お台場の手前が内貿ふ頭で国内向けの港。レインボーブリッジより向こうが、外貿ふ頭となった。

東京計画1960~岡本太郎のオバケ東京構想へ

このお台場構想が、丹下健三の東京計画1960だったり、岡本太郎のオバケ東京の構想が出てくる。
そもそも河川法では、河川に纏わる水門や倉庫しか作れない。

その後の港湾法でも、港湾に関する建物しか建てられない。都市機能を持つ建物は都市計画法で規定されていて建てられない。
港湾法の但し書き、都市計画法の「関連施設」を拡大解釈して作ったのが、お台場や豊洲。


東京テレポートを金融センターとして位置づけ、金融センターがあるなら働く人の住居も必要と拡大解釈していった。
今ではタワマンや商業施設が立ち並ぶお台場や豊洲。色んな利権があったんだろうなと想像がつく。

世界都市博覧会のなれ果て?お台場


1996年に開催される予定だった世界都市博覧会。結局は開催されず、その残り香が今のお台場でありフジテレビ本社。
2020年の東京オリンピックで、コンパクトシティを打ち出しながら晴海に選手村を作ったのは、世界都市博覧会のリベンジ的な人たちがいたともいえる。

第二部のダイアログ

クルーズから戻ってきて、SHIBAURA HOUSEで後半の対話セッションが始まる。
対話セッションの詳細は、上記のSHIBAURA HOUSE公式のレポートを参考に頂きたい。

芸術家の岡本太郎、建築家の丹下健三の交流の中で、高度経済成長期の東京の在り方を探っていく。

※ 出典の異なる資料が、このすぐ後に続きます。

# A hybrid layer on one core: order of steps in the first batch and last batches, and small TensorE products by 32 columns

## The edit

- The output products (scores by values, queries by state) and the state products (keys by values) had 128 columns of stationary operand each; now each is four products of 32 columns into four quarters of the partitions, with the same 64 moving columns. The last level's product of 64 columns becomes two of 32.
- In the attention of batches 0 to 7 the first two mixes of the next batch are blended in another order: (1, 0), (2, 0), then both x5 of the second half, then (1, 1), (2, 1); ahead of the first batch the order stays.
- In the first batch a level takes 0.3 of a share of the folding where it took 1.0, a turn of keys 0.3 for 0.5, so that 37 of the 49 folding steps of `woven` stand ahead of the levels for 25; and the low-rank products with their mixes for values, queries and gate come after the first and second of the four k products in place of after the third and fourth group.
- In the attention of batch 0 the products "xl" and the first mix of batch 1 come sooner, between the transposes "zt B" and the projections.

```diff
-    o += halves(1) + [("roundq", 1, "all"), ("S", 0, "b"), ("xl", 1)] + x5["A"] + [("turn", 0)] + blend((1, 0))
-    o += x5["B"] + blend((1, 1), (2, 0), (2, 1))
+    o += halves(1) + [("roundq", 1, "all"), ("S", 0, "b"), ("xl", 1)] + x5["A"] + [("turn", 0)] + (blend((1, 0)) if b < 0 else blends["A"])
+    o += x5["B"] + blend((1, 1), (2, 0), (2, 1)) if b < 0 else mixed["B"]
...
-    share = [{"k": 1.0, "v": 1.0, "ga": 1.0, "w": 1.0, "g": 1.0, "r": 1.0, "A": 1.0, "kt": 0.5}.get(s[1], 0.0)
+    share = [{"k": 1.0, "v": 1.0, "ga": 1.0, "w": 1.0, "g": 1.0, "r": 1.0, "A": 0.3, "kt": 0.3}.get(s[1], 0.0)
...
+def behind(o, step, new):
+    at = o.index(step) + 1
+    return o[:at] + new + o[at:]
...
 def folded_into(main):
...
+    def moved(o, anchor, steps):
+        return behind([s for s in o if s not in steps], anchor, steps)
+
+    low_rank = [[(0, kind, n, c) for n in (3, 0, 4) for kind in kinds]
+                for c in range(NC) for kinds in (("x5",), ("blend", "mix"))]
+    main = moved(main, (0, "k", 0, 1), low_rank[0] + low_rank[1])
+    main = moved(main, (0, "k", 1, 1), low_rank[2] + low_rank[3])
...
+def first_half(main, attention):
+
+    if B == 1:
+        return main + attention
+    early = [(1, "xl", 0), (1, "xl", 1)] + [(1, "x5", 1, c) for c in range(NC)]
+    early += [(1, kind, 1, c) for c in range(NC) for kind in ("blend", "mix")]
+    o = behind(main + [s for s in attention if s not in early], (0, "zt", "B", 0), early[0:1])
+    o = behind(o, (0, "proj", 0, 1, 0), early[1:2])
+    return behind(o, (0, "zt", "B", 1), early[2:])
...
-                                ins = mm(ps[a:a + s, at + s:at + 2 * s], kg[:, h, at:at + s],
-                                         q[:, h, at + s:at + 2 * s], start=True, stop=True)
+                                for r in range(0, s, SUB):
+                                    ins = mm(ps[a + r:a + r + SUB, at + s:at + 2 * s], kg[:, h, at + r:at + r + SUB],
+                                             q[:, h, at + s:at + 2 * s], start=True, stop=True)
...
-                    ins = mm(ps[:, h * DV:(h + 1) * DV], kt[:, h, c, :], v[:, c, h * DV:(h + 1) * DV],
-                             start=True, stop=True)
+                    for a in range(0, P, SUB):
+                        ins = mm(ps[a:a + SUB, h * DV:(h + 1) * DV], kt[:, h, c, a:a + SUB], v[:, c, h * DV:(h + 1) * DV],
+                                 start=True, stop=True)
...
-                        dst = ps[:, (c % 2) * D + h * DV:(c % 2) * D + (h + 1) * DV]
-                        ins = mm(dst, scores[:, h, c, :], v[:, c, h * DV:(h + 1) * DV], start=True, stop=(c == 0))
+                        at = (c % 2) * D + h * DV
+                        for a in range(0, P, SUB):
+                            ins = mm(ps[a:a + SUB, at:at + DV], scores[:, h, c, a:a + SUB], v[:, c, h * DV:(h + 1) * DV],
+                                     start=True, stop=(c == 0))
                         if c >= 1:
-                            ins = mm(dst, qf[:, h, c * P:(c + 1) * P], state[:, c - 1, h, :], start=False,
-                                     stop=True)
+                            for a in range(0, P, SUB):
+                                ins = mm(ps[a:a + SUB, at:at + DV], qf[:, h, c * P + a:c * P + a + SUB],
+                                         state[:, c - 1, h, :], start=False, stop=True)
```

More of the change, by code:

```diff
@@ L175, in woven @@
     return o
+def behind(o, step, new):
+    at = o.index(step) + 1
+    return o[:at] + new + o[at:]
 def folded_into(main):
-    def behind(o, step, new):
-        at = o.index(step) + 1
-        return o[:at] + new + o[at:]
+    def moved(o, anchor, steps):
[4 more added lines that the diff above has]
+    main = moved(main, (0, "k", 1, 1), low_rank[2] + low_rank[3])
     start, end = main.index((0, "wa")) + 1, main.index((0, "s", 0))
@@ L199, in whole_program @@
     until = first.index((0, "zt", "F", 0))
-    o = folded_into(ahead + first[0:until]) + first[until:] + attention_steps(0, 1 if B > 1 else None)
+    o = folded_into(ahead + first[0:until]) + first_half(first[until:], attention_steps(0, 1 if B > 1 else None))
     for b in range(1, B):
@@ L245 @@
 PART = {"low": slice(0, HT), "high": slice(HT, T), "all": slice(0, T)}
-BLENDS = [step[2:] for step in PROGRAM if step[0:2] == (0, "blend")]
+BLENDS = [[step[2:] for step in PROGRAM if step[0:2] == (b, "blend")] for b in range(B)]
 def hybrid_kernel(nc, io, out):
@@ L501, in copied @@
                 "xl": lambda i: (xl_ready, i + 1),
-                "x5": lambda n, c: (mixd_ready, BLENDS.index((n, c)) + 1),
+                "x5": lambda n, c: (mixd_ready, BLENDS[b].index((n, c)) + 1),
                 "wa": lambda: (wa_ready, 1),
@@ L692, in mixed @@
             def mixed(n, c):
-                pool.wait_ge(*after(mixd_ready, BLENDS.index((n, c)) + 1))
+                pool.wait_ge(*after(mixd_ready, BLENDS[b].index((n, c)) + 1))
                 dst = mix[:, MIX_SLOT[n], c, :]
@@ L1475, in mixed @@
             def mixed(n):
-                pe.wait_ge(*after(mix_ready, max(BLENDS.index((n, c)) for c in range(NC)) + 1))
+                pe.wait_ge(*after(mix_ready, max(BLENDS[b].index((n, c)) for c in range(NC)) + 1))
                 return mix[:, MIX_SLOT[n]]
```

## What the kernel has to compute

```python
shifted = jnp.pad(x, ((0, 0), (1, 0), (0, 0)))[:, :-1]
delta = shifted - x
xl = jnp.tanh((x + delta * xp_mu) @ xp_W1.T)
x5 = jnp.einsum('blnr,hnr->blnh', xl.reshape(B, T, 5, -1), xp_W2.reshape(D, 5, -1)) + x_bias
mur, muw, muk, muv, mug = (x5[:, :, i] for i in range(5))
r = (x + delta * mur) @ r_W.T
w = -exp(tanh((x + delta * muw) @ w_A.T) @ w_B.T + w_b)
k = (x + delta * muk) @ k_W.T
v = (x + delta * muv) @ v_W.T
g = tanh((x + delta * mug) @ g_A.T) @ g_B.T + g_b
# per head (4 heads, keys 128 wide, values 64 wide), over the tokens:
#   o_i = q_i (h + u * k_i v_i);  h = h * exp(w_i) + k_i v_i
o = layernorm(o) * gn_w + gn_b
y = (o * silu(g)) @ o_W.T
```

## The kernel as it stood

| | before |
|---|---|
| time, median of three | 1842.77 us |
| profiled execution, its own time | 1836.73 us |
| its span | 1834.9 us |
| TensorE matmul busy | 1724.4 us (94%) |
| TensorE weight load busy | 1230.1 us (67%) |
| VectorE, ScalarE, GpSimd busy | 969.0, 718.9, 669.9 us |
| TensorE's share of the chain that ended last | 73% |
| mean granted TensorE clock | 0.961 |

ここは人により意見も異なるだろうし、真実が何かは分からない。ただ、あれこれ想像を膨らませる事自体、楽しいのではないか。

おわり

陸地から見る大都市、東京もおもしろいですが、海や川という水脈から見ると違った一面が見えてきます。
ロジックだけでなく、当時の情勢、文化、民衆の意識などを感じながら見ていくのは面白いですね。